Laser hair therapy is one of the latest techniques in hair loss treatment. Clients can purchase a laser unit to use from the home or can come into a professional clinic or salon for treatment, or a combination of both. You must have laser hair therapy treatment at regular intervals, normally a couple of times a week, in order to stimulate any hair growth.
“You can’t get the same results from a home unit as from a medical-grade or salon-quality unit,” says McKenna. “And oftentimes, buying a laser to use at home is sort of like buying gym equipment — you don’t really use it once you have it at home. You need to be really honest and true with yourself whether you are going actually utilize it.
“Even if you do home laser therapy, the ideal situation would be to use it every other day at home and then once a week or once every other week come in for professional treatment. The cost is generally $75 to a couple hundred dollars monthly, with a total investment of $1,000 to $4,000.”
Hair transplant surgery
“The cost of hair transplant surgery varies from $5,000 to $15,000, depending on the clinic and the number of grafts,” says Dr. Robert M. Bernstein, board-certified dermatologist, hair transplant surgeon and founder of Bernstein Medical — Center for Hair Restoration in New York City
Bernstein emphasizes the importance of a thorough consultation and research before you decide to undergo hair transplant surgery.

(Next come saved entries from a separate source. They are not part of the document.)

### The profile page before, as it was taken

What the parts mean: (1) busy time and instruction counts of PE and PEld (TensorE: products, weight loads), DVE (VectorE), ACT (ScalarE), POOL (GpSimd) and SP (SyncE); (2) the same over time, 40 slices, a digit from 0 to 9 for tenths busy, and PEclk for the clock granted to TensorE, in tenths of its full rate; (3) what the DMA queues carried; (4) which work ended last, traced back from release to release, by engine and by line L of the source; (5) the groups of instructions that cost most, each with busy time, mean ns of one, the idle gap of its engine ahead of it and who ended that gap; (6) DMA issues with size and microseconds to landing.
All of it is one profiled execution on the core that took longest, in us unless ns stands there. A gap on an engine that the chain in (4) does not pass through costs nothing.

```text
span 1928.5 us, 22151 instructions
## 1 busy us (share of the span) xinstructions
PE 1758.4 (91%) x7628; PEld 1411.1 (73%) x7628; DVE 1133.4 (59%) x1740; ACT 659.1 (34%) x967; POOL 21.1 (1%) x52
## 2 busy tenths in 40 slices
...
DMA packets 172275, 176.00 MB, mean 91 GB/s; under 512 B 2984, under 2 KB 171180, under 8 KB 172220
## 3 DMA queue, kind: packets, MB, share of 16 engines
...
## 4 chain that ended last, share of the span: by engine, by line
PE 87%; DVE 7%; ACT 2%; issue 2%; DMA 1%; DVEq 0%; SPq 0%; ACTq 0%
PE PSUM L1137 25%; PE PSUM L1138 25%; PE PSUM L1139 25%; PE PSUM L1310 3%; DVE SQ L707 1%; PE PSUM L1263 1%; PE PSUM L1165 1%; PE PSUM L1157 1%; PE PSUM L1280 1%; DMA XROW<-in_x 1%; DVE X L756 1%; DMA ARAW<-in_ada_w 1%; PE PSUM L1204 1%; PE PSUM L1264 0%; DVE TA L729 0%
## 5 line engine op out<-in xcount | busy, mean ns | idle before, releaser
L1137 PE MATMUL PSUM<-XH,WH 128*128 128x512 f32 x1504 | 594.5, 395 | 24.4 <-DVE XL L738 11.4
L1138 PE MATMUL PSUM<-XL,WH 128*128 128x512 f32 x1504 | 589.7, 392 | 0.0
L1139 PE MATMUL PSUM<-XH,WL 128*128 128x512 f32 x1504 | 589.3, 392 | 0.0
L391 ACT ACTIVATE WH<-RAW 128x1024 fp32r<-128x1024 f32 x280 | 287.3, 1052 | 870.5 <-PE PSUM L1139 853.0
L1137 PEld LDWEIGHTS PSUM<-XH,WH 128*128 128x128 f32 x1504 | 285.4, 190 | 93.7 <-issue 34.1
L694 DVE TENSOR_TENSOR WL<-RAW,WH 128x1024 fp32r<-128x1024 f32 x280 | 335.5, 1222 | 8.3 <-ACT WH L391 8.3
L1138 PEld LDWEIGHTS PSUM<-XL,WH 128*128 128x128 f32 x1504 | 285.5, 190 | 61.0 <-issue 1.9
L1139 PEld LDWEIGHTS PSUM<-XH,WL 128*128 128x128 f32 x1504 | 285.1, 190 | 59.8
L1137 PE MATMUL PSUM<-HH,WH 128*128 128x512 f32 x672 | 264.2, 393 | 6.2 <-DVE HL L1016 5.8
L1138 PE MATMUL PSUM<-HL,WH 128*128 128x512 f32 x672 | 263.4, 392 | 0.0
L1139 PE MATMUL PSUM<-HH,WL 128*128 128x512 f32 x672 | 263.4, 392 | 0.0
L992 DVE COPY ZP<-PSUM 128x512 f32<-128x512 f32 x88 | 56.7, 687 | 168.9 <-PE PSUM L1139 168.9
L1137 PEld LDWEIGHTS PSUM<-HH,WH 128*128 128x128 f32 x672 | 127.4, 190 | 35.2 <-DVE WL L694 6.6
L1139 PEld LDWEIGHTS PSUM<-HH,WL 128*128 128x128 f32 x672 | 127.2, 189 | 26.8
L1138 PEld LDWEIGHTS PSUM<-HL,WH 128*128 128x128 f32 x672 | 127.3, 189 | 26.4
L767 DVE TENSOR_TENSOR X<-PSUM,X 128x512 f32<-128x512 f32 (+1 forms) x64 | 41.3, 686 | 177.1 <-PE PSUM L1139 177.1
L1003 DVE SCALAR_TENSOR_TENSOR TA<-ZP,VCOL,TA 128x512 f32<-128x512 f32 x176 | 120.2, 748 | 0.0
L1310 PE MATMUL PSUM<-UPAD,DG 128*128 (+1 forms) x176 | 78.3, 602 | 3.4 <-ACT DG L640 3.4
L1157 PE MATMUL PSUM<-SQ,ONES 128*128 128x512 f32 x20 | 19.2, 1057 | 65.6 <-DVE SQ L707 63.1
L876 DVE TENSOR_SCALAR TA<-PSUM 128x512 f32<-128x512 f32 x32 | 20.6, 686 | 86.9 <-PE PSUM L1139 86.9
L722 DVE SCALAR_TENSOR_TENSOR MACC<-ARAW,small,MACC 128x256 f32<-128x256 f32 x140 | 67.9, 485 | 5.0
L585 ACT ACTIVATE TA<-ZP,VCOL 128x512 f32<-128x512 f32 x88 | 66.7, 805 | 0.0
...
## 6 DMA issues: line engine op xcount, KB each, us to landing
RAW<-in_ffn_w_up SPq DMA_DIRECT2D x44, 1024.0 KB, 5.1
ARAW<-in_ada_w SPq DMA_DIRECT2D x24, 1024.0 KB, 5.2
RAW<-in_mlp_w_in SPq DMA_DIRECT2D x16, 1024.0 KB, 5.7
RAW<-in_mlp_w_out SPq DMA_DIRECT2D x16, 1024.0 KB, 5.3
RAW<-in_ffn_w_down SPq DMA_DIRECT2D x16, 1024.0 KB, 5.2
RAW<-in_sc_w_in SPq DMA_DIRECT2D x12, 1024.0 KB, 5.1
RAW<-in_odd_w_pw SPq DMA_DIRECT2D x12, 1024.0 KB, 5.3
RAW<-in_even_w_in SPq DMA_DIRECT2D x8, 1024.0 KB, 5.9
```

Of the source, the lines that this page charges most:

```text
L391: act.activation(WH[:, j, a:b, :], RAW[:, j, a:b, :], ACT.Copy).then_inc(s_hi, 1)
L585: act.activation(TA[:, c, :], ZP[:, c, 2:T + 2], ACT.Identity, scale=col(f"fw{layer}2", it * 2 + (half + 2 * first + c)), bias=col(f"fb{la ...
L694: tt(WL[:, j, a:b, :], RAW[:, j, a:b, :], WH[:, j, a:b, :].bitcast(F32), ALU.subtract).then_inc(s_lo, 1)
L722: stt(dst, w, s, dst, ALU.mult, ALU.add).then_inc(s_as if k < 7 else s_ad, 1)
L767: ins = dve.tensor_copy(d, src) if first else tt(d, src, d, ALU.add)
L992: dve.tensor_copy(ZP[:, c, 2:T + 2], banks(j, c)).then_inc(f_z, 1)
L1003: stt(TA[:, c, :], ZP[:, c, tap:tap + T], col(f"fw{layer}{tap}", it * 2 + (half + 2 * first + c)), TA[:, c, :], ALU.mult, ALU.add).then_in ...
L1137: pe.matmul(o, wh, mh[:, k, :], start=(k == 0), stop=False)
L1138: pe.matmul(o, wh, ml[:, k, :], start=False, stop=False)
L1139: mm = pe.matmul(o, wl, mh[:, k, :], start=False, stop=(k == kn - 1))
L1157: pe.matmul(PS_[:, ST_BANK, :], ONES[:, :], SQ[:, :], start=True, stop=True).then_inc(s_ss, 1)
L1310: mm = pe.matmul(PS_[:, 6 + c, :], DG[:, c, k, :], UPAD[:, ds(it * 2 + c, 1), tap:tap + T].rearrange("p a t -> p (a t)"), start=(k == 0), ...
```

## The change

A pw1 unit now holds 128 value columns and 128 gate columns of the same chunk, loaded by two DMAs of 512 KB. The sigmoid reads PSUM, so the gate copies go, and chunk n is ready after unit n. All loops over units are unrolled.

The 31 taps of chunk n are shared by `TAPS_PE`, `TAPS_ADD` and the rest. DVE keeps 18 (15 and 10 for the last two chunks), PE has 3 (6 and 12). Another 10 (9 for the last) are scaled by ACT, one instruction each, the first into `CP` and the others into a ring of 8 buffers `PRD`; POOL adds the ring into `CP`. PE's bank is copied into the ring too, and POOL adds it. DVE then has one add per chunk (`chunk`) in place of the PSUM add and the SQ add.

“At your initial consultation, make sure you see an actual doctor, rather than a salesperson or consultant,” says Bernstein. “The doctor should take his or her time to make a diagnosis — rather than just rushing the client to surgery — and should discuss the history of your hair loss, measure the hair density, discuss the pattern and talk about medication. A good doctor will really spend time with the patient on the diagnosis and develop a long-term plan.”
At the end of the day, while personal preferences will play a role, the hair loss treatments you decide among will depend on what you can afford now and in the future. Thus, understanding the approximate costs of each type of a treatment will get you off on the right foot when making your decision.